WHAT THE TASK ASKS ->
Which lines below include "PEld"? Copy them all.

MATERIAL FOR THIS TASK ->
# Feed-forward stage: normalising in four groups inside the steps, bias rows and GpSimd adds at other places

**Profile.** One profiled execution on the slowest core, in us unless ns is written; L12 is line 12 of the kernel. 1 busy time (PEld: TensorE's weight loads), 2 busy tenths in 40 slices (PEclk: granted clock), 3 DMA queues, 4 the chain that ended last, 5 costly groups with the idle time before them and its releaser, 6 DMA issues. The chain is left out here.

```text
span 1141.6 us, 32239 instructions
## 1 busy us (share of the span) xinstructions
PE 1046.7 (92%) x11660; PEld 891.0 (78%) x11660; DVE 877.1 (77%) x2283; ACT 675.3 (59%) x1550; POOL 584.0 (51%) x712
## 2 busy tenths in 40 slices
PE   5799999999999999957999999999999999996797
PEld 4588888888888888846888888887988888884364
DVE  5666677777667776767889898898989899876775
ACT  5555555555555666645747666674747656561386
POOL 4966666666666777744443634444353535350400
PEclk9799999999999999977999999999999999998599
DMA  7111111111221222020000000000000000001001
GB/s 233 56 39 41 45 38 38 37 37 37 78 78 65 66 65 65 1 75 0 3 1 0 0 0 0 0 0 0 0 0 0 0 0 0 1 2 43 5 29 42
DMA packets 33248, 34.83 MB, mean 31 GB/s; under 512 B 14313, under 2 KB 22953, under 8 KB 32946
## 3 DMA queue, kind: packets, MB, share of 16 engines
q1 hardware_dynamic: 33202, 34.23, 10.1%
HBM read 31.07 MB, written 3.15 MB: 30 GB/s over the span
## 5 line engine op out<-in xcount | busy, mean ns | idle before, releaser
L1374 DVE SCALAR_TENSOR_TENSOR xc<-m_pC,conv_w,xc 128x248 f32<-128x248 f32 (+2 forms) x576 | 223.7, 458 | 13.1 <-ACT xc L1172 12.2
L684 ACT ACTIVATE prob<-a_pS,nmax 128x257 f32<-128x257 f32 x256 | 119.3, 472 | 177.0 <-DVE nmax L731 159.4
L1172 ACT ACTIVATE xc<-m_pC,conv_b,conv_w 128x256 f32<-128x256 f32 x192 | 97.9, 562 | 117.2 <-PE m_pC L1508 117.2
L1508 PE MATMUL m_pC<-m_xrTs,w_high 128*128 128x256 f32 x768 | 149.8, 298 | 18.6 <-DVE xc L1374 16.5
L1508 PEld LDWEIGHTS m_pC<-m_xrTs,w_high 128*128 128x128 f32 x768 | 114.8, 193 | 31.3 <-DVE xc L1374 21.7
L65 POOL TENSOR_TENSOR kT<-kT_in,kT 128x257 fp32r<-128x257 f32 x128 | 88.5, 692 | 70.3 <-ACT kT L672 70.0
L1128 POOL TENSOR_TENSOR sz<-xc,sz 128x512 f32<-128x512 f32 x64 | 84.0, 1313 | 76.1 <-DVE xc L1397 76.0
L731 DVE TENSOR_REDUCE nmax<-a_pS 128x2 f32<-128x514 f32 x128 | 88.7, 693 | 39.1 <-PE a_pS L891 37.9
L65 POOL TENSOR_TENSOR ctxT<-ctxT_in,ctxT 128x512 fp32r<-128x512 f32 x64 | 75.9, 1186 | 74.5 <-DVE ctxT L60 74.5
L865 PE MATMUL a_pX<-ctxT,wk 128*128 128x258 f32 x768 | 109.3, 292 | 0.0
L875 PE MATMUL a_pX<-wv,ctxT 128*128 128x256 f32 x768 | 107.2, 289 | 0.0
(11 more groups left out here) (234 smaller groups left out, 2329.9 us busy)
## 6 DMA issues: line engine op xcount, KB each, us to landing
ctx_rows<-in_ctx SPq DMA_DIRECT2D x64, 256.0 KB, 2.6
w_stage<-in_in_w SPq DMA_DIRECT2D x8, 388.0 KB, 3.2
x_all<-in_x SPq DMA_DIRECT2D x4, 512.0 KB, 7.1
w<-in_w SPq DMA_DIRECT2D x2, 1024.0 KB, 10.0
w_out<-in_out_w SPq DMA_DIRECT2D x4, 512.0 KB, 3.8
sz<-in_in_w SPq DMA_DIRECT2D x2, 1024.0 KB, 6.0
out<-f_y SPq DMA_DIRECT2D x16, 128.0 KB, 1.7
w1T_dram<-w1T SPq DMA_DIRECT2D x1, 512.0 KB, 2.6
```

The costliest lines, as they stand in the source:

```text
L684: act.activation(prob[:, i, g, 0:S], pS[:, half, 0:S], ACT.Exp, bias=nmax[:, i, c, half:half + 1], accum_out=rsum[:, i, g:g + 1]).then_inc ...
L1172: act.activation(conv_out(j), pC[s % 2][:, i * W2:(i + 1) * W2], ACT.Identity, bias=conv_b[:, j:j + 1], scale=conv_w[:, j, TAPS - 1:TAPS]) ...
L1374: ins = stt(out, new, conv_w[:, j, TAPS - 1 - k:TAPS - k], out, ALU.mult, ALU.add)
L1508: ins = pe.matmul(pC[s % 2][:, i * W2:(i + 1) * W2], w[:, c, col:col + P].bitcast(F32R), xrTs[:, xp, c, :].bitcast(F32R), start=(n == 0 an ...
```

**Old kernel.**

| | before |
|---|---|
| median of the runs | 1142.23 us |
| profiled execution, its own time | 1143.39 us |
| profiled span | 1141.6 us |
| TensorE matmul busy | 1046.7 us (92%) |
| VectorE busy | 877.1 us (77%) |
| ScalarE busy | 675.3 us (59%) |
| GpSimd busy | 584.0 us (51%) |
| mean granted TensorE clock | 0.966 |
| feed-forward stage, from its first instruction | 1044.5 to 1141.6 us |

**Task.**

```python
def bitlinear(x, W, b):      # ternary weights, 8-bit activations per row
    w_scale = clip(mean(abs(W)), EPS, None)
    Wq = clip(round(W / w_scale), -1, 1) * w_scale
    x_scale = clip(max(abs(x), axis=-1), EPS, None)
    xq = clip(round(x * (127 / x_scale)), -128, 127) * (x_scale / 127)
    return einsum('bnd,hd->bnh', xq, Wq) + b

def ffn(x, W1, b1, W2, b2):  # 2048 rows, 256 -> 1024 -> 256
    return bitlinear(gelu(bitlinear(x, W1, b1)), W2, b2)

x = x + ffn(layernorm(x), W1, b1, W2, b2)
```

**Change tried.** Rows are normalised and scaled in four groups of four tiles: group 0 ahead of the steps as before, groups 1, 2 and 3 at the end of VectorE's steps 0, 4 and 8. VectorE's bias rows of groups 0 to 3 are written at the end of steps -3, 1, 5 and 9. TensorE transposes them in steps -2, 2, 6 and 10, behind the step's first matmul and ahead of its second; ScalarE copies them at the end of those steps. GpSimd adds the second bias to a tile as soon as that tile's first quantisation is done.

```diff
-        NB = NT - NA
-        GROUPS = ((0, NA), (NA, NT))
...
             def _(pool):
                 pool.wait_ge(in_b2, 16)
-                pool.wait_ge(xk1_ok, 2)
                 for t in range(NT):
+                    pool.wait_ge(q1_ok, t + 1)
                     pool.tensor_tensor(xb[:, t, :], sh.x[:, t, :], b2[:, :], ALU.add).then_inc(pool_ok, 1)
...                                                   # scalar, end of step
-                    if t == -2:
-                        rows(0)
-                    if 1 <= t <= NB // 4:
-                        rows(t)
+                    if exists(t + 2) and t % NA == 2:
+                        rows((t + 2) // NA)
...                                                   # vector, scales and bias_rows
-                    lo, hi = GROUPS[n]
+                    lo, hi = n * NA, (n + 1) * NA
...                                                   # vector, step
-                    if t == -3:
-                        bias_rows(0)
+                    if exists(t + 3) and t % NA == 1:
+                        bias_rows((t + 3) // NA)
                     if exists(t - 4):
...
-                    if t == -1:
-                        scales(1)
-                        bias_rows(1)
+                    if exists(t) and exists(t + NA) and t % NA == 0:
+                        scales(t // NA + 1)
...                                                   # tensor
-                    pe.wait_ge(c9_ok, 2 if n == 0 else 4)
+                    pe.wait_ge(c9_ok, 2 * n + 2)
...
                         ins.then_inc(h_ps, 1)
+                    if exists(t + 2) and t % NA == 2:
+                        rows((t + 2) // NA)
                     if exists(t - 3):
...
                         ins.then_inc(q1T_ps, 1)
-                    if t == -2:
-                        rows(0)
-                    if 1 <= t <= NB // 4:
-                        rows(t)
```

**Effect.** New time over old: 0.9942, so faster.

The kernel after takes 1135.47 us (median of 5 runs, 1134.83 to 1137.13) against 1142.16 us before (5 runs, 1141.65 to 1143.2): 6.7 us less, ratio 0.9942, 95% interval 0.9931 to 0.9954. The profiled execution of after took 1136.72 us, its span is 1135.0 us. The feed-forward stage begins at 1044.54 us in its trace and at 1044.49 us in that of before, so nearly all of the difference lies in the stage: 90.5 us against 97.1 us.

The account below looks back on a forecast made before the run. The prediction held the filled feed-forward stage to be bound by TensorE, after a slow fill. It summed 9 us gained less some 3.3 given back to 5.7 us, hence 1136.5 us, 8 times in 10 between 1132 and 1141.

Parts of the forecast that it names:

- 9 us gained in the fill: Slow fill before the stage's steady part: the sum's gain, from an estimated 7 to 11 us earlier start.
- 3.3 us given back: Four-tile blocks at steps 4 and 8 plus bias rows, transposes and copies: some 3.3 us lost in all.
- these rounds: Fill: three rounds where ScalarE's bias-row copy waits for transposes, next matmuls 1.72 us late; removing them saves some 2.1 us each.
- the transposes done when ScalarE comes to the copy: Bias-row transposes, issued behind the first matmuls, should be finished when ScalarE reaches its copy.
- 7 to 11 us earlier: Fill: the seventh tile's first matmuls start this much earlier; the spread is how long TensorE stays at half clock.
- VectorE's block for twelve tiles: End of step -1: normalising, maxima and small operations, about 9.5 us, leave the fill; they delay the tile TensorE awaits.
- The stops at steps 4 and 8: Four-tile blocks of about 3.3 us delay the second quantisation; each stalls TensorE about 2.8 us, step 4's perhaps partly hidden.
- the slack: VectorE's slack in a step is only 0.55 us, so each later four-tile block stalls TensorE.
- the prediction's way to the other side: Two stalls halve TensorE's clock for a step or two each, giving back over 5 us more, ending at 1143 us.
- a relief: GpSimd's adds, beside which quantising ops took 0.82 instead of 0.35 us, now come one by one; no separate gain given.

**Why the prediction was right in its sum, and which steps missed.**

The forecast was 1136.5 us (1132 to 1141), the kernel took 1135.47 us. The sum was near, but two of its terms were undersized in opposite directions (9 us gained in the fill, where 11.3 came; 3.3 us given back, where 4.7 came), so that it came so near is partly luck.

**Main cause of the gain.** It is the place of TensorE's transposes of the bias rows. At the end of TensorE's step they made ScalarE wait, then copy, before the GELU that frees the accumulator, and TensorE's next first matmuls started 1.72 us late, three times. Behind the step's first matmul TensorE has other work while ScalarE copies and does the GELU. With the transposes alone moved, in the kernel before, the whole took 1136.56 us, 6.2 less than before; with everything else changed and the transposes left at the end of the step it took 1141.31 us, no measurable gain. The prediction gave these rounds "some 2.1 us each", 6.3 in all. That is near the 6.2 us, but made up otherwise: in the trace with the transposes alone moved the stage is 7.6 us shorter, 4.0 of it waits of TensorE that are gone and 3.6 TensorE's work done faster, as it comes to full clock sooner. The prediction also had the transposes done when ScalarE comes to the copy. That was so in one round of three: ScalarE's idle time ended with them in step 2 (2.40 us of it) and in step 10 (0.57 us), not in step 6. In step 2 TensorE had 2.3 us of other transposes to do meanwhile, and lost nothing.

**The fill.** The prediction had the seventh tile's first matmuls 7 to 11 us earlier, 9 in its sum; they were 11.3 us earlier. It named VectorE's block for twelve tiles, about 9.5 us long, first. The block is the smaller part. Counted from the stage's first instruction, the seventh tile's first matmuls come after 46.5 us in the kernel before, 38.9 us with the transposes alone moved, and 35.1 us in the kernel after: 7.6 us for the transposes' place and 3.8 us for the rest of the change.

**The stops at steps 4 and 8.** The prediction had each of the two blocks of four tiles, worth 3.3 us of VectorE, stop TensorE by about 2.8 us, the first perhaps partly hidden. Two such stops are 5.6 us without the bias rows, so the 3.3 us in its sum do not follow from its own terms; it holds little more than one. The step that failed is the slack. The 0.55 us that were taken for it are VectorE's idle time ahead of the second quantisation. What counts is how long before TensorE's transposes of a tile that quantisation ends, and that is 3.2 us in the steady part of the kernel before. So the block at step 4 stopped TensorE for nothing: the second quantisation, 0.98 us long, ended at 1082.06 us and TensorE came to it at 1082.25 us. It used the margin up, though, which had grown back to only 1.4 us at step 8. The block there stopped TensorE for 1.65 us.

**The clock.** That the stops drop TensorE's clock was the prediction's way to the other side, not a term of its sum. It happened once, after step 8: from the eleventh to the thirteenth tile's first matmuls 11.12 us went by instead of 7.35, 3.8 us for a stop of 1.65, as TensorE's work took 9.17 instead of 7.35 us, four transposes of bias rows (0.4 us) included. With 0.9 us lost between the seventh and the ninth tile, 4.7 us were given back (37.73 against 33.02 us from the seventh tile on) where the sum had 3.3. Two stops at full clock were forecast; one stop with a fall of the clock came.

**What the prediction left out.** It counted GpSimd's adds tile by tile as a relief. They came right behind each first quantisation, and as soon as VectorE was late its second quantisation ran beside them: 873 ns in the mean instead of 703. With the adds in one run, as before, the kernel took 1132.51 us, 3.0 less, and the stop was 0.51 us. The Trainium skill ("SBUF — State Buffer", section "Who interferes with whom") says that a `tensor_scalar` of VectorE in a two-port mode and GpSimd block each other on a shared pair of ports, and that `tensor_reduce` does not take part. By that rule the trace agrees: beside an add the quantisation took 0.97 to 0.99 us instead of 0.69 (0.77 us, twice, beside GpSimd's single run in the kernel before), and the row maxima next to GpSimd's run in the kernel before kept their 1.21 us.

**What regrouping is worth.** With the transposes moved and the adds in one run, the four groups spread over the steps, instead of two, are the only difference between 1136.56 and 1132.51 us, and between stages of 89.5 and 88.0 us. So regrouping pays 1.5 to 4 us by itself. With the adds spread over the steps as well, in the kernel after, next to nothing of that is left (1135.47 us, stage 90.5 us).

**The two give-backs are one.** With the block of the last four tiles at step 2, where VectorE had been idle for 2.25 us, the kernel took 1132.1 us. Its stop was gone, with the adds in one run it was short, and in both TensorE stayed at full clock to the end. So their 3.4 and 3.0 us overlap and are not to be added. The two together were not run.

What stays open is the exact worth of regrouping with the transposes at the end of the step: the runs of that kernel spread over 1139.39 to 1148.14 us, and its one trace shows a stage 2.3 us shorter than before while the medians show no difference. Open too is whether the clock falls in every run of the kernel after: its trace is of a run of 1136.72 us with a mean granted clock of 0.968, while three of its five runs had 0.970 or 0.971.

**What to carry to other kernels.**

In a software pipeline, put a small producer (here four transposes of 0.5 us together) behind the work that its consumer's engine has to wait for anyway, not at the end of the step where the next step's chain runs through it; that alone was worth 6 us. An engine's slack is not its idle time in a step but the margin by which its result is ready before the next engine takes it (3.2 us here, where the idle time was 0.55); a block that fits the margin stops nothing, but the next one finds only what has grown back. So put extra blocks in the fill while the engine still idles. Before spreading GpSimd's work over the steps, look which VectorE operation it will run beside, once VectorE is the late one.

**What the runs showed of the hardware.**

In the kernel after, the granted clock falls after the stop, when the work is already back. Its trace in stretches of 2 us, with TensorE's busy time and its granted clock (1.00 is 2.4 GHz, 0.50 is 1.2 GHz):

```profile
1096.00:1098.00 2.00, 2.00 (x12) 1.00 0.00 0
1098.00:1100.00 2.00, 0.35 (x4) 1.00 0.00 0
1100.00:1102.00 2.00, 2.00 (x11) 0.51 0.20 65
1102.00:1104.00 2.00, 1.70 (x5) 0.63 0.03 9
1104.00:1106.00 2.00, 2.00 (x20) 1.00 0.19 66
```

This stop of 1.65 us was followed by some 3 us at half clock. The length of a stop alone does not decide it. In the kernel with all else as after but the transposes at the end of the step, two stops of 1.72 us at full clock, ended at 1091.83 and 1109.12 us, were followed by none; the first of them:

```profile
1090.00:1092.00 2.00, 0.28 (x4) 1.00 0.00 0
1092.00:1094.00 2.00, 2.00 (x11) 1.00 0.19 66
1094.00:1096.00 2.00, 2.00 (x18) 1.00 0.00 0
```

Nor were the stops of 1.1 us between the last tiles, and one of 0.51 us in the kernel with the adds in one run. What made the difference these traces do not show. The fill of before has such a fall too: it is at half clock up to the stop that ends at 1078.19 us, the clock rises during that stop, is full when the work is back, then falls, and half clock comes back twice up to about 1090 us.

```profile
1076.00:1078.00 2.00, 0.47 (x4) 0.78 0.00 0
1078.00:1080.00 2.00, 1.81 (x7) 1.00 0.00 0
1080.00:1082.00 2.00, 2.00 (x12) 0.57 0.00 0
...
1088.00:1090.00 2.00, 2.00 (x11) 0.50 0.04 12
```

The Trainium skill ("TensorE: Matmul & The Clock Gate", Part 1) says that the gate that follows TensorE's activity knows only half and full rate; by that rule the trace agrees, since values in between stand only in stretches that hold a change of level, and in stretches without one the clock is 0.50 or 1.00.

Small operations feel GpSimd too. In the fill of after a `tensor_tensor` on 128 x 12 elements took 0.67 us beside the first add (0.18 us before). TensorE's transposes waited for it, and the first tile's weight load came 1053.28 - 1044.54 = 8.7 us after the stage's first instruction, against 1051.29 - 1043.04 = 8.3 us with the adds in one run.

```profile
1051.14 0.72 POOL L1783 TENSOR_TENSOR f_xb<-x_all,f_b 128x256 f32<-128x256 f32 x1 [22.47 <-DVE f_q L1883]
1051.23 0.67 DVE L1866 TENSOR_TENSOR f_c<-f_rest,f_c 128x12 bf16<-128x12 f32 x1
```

ANSWER BOX ->
**Profile.** One profiled execution on the slowest core, in us unless ns is written; L12 is line 12 of the kernel. 1 busy time (PEld: TensorE's weight loads), 2 busy tenths in 40 slices (PEclk: granted clock), 3 DMA queues, 4 the chain that ended last, 5 costly groups with the idle time before them and its releaser, 6 DMA issues. The chain is left out here.
PE 1046.7 (92%) x11660; PEld 891.0 (78%) x11660; DVE 877.1 (77%) x2283; ACT 675.3 (59%) x1550; POOL 584.0 (51%) x712
PEld 4588888888888888846888888887988888884364
L1508 PEld LDWEIGHTS m_pC<-m_xrTs,w_high 128*128 128x128 f32 x768 | 114.8, 193 | 31.3 <-DVE xc L1374 21.7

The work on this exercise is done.